BRIEF
Given the material below, return only the lines starting at the line with "- (a): Gaps" and ending at the line with "- Rival 1: Loading", exactly as they appear.

THE DATA

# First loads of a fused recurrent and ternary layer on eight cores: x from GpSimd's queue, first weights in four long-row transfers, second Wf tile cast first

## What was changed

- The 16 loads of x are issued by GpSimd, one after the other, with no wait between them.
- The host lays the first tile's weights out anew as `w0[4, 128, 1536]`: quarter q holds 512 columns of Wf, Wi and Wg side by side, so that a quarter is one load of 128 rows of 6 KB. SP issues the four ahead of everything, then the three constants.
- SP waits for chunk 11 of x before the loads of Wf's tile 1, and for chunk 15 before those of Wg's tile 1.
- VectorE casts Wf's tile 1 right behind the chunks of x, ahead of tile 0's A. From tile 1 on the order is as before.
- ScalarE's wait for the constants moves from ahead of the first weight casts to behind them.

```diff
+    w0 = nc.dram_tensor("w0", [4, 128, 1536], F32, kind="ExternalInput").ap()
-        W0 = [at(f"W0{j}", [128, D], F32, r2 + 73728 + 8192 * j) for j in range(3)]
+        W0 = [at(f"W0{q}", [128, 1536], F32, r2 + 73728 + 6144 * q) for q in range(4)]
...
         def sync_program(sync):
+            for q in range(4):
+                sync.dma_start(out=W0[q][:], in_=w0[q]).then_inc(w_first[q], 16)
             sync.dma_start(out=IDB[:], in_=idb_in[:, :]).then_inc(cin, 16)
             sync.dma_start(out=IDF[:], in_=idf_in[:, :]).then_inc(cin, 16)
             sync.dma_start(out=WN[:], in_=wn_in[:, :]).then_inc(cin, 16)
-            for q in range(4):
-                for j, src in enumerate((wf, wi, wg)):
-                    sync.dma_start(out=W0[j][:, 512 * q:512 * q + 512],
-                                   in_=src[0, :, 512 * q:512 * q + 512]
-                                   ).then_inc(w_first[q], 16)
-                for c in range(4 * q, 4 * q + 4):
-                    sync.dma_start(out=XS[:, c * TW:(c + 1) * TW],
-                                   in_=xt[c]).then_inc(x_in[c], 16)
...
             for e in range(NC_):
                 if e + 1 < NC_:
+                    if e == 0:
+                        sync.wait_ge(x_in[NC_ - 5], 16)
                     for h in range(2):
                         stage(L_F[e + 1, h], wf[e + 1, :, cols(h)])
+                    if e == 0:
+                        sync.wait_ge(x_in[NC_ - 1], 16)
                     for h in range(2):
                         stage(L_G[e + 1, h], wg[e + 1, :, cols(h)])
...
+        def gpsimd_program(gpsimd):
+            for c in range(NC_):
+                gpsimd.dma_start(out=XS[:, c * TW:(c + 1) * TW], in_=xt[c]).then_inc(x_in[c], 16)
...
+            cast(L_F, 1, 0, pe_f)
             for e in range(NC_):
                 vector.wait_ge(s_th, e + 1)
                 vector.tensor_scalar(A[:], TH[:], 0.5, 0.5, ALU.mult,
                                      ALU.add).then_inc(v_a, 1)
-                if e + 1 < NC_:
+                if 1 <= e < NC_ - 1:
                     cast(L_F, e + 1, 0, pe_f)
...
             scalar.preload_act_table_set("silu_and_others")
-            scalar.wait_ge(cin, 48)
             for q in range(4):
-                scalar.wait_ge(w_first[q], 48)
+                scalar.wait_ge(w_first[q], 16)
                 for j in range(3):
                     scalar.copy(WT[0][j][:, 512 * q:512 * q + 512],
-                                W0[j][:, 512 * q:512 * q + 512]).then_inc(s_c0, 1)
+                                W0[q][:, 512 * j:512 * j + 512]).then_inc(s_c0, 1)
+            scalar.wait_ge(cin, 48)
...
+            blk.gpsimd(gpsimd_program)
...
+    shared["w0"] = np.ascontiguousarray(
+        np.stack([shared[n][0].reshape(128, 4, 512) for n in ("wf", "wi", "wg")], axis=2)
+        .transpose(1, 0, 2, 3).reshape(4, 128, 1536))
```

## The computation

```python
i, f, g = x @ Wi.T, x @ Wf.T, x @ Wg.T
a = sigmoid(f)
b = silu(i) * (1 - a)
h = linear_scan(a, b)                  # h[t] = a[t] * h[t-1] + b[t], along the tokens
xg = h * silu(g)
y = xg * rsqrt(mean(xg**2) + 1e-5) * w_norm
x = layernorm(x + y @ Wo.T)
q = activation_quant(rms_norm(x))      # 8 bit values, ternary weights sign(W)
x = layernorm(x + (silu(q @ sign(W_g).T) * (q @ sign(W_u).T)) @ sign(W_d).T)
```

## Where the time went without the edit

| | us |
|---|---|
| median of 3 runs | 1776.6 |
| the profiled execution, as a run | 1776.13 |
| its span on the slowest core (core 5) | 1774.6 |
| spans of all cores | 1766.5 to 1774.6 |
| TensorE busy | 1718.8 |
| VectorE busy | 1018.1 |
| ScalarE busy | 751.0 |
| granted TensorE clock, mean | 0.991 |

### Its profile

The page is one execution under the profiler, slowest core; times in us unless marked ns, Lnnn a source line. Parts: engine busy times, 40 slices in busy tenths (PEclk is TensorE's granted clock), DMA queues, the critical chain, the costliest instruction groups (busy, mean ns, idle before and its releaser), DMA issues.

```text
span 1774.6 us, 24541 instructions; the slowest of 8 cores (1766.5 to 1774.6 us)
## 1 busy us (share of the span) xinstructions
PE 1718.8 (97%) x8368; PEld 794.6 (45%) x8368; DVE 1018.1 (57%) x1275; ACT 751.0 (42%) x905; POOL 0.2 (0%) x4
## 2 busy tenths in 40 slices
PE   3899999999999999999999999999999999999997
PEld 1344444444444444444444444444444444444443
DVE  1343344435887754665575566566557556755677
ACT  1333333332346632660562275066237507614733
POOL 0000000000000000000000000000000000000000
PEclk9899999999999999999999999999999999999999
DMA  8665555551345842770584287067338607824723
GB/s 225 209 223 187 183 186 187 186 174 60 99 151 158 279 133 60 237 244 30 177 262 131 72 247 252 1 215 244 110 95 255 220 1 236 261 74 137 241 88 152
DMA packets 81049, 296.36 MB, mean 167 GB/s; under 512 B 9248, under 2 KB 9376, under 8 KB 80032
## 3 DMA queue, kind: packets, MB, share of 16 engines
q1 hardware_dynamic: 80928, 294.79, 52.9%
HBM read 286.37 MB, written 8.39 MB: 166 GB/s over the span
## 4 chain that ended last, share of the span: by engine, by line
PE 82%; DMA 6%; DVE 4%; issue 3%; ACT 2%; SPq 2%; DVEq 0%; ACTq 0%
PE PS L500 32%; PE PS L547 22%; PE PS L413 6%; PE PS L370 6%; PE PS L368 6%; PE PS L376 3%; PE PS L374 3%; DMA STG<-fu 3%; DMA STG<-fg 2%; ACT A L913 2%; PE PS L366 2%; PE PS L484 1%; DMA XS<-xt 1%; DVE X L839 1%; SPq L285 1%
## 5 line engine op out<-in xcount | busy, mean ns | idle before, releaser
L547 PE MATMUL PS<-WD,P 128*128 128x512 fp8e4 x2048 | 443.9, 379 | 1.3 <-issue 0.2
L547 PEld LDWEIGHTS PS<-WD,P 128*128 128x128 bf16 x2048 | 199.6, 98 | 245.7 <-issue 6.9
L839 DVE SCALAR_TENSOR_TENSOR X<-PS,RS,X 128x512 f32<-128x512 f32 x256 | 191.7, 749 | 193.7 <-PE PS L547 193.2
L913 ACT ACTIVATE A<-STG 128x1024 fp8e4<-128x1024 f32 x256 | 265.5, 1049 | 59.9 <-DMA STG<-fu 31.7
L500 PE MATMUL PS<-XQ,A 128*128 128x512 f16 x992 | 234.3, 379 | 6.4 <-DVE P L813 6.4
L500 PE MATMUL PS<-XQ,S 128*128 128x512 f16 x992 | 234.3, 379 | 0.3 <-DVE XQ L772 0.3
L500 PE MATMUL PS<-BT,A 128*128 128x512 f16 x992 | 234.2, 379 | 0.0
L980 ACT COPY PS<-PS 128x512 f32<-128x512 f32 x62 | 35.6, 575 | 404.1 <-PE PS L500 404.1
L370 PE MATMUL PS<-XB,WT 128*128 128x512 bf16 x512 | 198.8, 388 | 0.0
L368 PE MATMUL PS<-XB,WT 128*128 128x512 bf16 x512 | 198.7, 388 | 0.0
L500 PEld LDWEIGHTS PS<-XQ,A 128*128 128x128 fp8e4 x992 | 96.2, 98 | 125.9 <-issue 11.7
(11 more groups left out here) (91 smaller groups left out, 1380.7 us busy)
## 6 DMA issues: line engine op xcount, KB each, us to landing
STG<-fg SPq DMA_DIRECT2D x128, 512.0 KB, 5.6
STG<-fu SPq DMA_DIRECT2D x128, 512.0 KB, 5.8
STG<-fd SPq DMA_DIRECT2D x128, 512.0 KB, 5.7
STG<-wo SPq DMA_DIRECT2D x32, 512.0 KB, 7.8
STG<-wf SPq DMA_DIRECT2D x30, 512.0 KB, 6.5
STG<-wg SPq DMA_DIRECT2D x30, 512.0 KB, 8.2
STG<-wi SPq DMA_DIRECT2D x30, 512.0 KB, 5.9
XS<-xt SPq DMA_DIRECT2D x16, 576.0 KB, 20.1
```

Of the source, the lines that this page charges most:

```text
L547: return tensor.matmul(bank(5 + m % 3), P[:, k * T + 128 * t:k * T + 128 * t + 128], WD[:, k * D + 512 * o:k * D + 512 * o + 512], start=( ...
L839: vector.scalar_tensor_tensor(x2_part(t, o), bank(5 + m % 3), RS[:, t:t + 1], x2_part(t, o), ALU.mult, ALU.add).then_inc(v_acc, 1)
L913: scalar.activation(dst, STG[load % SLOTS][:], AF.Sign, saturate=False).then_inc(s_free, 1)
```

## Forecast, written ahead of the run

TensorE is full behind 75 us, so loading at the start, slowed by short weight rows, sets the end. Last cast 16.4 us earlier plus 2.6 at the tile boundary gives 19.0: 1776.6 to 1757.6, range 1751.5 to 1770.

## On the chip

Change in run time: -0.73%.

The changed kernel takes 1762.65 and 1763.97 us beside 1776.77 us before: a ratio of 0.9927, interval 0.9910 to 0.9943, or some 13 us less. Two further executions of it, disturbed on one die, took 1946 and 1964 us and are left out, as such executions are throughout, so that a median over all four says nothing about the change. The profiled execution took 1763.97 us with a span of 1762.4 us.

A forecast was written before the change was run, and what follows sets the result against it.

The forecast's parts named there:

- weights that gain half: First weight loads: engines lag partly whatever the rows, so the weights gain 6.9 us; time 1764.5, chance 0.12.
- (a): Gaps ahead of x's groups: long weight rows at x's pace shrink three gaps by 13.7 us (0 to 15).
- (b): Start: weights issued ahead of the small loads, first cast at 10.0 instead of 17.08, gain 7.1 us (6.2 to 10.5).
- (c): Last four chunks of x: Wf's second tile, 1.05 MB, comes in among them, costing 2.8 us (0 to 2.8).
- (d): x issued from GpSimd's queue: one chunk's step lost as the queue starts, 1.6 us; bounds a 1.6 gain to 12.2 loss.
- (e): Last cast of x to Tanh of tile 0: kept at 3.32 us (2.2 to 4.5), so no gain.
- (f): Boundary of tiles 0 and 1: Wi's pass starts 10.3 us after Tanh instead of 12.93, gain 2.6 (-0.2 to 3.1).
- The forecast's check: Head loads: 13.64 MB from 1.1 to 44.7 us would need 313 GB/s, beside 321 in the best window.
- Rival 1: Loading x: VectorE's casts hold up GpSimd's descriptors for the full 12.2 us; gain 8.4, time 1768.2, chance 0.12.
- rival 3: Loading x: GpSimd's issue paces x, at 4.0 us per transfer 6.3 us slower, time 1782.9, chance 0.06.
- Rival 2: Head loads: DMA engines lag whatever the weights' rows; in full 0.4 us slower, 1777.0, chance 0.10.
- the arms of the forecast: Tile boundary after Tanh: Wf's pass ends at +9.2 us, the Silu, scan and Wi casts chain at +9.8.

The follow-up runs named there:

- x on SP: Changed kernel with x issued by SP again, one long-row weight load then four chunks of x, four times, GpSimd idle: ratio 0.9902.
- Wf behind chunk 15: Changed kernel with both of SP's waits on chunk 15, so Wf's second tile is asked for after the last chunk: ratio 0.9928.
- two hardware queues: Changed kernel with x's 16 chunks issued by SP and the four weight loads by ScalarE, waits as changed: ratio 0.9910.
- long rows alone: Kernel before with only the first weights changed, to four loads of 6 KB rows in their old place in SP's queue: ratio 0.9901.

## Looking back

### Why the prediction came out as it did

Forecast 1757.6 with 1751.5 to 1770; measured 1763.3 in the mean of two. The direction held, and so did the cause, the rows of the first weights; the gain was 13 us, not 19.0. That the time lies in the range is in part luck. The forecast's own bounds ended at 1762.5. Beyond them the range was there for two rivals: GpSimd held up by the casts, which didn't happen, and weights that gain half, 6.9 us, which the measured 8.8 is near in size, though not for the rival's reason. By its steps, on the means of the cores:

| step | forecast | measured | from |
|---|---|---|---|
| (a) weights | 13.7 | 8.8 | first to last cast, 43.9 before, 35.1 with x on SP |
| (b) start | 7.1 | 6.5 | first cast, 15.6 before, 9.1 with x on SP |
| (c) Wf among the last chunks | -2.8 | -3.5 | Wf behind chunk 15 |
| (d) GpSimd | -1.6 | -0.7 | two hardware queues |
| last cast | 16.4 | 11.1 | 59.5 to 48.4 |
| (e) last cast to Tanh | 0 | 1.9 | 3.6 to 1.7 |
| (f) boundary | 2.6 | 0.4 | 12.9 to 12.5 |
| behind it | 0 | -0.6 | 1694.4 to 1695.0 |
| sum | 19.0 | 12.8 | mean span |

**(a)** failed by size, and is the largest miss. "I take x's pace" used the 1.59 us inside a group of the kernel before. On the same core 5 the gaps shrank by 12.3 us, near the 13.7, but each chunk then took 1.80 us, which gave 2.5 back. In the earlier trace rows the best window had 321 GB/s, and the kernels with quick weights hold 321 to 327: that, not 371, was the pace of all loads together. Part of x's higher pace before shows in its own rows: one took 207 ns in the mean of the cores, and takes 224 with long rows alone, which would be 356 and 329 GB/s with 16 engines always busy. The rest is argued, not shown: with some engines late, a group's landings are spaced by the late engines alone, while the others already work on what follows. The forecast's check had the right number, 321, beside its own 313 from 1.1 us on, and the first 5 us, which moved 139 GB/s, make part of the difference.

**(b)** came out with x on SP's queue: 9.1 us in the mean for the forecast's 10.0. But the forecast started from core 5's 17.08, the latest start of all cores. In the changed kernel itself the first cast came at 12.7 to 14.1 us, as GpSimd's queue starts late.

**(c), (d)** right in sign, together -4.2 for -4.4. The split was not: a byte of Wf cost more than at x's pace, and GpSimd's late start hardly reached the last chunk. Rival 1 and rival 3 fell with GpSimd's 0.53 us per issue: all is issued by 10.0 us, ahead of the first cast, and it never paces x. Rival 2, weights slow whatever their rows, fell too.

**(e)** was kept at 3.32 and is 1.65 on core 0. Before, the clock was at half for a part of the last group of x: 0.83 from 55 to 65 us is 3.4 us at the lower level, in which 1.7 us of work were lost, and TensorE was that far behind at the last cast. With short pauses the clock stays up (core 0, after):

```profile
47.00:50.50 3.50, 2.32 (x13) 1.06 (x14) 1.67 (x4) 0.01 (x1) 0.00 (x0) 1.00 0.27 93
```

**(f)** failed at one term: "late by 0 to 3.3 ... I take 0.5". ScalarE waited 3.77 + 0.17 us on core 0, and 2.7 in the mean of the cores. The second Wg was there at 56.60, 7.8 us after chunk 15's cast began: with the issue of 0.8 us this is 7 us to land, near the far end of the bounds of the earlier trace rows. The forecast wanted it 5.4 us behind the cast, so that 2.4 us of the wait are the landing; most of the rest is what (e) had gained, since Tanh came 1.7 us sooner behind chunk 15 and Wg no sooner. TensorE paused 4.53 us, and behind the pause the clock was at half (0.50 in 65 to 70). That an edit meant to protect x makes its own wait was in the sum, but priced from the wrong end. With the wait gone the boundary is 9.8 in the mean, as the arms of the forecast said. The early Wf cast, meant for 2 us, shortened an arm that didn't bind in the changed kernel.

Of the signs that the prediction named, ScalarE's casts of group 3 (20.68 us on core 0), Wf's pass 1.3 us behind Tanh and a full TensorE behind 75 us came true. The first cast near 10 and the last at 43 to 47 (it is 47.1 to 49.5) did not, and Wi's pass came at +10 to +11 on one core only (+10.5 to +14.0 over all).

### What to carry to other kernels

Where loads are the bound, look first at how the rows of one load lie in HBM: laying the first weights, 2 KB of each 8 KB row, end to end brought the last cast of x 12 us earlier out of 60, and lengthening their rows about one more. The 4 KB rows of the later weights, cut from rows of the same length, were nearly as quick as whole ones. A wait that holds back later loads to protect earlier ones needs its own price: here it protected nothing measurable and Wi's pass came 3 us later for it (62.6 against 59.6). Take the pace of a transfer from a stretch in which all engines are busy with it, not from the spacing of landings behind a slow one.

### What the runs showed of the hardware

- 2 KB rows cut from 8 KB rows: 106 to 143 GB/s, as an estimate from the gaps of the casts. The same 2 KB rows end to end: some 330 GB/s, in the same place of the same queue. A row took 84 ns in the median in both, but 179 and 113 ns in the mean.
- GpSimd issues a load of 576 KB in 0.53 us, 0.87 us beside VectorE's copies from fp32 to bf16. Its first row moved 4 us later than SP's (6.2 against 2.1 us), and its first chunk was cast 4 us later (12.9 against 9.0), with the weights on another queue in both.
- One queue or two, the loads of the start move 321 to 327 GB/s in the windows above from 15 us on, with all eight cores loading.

ANSWER SPACE
- (a): Gaps ahead of x's groups: long weight rows at x's pace shrink three gaps by 13.7 us (0 to 15).
- (b): Start: weights issued ahead of the small loads, first cast at 10.0 instead of 17.08, gain 7.1 us (6.2 to 10.5).
- (c): Last four chunks of x: Wf's second tile, 1.05 MB, comes in among them, costing 2.8 us (0 to 2.8).
- (d): x issued from GpSimd's queue: one chunk's step lost as the queue starts, 1.6 us; bounds a 1.6 gain to 12.2 loss.
- (e): Last cast of x to Tanh of tile 0: kept at 3.32 us (2.2 to 4.5), so no gain.
- (f): Boundary of tiles 0 and 1: Wi's pass starts 10.3 us after Tanh instead of 12.93, gain 2.6 (-0.2 to 3.1).
- The forecast's check: Head loads: 13.64 MB from 1.1 to 44.7 us would need 313 GB/s, beside 321 in the best window.
- Rival 1: Loading x: VectorE's casts hold up GpSimd's descriptors for the full 12.2 us; gain 8.4, time 1768.2, chance 0.12.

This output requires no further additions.